Tally the lines below containing "check" and report only the total.

** Data for this exercise follows **

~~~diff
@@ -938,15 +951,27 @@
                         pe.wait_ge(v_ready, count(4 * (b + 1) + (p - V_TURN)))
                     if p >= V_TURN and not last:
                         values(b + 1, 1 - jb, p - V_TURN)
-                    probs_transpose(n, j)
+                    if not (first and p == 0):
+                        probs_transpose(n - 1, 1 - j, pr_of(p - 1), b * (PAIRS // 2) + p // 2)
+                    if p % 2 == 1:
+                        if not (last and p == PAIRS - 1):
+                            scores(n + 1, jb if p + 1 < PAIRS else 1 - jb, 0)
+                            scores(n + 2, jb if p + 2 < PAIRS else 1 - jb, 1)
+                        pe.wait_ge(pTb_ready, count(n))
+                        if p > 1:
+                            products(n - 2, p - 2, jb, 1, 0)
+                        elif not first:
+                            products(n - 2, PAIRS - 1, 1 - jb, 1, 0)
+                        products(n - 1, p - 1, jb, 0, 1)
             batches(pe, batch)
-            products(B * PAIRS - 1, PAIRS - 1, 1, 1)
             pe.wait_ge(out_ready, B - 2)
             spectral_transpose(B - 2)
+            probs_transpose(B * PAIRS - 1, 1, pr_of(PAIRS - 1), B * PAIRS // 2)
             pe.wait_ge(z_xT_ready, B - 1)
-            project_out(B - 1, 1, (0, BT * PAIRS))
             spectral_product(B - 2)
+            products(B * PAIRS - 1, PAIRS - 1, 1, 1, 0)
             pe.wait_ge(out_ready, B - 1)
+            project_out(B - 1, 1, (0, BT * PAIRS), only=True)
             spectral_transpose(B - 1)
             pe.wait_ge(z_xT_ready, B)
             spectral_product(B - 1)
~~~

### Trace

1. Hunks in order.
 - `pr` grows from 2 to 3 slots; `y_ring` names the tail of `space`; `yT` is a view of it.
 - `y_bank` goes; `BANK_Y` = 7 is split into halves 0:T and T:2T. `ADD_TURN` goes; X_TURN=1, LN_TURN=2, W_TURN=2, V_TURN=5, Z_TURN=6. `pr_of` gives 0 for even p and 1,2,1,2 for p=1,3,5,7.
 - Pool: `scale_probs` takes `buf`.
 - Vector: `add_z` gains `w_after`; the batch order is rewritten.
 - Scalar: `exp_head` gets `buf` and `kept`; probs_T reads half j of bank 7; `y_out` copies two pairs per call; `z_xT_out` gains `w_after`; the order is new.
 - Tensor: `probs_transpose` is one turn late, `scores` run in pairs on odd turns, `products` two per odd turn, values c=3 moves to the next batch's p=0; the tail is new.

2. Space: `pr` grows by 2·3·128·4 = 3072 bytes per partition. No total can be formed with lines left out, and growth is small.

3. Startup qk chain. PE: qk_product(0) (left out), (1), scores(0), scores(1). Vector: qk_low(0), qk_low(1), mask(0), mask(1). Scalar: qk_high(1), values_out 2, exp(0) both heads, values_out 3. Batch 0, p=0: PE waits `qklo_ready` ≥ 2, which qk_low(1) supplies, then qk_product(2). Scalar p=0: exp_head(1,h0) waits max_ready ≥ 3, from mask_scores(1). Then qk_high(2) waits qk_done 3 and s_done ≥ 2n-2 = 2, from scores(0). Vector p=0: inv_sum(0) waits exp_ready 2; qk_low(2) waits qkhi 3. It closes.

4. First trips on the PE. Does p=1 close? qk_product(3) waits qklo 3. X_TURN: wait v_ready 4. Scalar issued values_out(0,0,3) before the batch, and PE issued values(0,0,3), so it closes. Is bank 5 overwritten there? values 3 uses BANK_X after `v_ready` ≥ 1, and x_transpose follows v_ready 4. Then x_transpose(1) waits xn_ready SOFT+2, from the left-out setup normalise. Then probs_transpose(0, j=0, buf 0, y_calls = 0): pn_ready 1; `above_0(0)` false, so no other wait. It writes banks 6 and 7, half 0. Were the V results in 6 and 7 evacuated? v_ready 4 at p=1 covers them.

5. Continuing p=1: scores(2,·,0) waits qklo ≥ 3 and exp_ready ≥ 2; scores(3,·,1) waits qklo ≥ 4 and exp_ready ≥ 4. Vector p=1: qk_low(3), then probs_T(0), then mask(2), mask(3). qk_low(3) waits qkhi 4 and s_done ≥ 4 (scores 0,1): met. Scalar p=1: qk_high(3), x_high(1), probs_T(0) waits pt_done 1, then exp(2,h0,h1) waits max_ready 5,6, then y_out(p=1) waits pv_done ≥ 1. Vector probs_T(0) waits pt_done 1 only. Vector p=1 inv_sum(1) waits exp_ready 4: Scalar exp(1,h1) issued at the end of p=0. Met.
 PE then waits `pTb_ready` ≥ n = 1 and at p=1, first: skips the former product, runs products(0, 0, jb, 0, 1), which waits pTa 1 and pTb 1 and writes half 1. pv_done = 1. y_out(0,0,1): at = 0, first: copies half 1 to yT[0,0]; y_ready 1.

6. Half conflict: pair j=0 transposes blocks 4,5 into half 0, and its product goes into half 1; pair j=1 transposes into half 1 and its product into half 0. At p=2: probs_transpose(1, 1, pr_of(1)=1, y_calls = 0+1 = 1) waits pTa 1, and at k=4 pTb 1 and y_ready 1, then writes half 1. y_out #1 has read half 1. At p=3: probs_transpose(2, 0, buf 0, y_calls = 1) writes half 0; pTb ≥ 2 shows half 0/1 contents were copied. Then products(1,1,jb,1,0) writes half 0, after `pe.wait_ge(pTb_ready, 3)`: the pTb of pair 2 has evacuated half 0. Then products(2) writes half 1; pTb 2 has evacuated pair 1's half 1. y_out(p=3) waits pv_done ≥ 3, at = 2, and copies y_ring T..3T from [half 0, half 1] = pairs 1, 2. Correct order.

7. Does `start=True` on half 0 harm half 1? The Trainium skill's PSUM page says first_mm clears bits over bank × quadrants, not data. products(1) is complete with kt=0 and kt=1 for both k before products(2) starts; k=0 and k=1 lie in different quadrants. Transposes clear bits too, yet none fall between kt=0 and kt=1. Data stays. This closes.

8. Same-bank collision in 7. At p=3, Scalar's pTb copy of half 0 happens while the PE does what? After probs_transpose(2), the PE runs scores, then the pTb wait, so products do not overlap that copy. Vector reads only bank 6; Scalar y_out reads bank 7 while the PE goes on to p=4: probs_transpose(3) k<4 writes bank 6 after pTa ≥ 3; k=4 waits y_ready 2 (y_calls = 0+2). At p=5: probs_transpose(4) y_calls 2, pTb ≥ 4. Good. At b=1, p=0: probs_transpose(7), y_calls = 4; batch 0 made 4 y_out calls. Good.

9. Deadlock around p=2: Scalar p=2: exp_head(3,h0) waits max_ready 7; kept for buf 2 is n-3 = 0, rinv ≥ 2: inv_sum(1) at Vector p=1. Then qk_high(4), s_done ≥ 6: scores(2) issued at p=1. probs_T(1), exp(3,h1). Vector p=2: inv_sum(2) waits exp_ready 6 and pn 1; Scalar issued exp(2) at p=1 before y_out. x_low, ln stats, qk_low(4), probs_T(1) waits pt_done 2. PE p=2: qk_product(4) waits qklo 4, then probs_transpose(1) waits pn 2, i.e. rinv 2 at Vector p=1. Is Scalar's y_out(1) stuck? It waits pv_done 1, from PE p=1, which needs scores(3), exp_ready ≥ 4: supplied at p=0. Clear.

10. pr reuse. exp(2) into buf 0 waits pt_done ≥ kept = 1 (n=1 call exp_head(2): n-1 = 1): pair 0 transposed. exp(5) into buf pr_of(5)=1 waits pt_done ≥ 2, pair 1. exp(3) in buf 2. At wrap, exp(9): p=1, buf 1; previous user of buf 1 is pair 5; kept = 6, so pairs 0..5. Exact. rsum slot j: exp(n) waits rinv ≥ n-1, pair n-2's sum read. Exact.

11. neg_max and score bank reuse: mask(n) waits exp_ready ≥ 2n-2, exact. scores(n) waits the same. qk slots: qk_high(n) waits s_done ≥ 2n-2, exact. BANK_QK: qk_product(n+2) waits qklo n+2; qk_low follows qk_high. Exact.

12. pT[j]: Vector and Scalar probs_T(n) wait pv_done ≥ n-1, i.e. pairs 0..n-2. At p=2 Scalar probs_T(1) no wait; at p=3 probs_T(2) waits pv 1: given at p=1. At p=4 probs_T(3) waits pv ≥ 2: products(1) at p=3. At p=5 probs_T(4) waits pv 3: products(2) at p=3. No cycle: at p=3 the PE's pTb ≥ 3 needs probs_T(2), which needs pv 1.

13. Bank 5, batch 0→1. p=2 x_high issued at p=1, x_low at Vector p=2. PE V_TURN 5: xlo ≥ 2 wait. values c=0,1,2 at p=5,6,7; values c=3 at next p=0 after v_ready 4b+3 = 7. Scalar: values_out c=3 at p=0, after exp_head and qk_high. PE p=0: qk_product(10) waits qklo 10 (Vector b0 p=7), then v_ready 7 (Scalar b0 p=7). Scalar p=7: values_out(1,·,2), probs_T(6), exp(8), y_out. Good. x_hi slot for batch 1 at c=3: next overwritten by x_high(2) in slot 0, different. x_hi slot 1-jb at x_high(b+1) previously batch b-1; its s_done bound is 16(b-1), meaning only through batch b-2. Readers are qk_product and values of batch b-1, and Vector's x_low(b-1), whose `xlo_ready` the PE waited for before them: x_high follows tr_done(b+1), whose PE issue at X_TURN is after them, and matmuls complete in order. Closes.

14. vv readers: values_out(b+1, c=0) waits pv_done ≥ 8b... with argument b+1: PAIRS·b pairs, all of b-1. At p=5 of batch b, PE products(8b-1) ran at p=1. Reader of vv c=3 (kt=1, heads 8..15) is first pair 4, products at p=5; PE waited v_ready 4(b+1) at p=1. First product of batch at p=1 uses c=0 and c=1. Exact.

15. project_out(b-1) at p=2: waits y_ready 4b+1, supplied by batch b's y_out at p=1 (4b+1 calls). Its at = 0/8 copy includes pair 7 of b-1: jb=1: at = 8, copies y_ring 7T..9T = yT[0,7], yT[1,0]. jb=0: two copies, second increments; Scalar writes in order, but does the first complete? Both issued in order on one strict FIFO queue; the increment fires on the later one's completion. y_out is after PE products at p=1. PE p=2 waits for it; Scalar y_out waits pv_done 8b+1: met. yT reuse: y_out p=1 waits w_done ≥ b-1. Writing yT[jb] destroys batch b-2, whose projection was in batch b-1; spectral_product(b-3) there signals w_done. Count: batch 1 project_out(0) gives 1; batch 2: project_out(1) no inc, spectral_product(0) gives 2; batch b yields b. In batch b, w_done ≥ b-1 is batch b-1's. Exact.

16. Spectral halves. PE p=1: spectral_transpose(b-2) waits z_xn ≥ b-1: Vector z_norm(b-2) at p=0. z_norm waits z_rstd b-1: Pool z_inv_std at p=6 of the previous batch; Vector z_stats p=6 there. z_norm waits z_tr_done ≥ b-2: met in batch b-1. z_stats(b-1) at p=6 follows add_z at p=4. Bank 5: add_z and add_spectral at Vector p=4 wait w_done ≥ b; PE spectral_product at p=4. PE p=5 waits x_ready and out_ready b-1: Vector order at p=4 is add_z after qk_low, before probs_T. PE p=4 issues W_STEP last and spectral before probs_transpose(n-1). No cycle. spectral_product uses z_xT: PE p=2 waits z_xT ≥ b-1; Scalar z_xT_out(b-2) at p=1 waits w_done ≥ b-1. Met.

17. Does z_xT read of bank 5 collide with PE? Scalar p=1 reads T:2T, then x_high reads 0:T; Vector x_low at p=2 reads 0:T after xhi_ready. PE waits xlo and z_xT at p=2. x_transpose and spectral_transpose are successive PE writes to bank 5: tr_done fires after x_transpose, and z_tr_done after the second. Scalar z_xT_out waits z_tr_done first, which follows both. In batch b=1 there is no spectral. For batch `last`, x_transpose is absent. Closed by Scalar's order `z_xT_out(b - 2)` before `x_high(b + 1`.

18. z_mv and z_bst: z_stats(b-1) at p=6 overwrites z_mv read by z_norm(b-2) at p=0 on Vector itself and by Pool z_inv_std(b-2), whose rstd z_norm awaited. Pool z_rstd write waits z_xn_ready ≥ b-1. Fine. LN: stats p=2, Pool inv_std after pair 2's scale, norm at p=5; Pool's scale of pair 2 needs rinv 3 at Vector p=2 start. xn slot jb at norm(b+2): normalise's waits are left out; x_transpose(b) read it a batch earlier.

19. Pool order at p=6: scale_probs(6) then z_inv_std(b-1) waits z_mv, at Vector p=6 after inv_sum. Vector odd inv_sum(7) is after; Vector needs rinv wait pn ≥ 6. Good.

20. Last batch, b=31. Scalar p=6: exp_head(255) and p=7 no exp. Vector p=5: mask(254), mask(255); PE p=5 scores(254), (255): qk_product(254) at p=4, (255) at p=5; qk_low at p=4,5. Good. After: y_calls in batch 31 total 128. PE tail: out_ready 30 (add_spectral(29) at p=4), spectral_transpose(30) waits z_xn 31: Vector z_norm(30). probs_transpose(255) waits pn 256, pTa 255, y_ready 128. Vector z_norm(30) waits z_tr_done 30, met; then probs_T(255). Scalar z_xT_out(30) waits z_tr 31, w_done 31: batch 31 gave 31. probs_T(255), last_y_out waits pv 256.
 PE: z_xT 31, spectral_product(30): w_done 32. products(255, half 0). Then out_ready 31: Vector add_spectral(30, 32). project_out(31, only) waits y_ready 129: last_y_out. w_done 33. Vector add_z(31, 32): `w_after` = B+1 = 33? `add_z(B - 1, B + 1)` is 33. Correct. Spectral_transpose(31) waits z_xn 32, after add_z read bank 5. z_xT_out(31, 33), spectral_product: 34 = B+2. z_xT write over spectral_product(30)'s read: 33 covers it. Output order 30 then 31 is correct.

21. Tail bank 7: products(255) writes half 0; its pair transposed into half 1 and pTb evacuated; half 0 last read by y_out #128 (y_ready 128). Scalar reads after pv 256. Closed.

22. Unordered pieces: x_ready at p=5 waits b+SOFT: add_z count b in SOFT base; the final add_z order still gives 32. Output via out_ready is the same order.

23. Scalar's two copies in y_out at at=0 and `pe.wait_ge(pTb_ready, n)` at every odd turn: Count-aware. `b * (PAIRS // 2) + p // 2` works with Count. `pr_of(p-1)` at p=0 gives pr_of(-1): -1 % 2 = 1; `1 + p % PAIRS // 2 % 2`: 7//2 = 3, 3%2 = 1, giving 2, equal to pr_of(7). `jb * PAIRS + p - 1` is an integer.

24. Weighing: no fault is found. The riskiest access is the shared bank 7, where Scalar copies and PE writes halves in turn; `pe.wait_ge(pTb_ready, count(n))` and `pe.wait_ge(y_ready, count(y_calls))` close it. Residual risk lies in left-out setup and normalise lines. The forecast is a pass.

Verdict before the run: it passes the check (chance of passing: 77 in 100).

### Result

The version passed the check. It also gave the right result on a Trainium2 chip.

** End of Data for this exercise **

**Result:**
2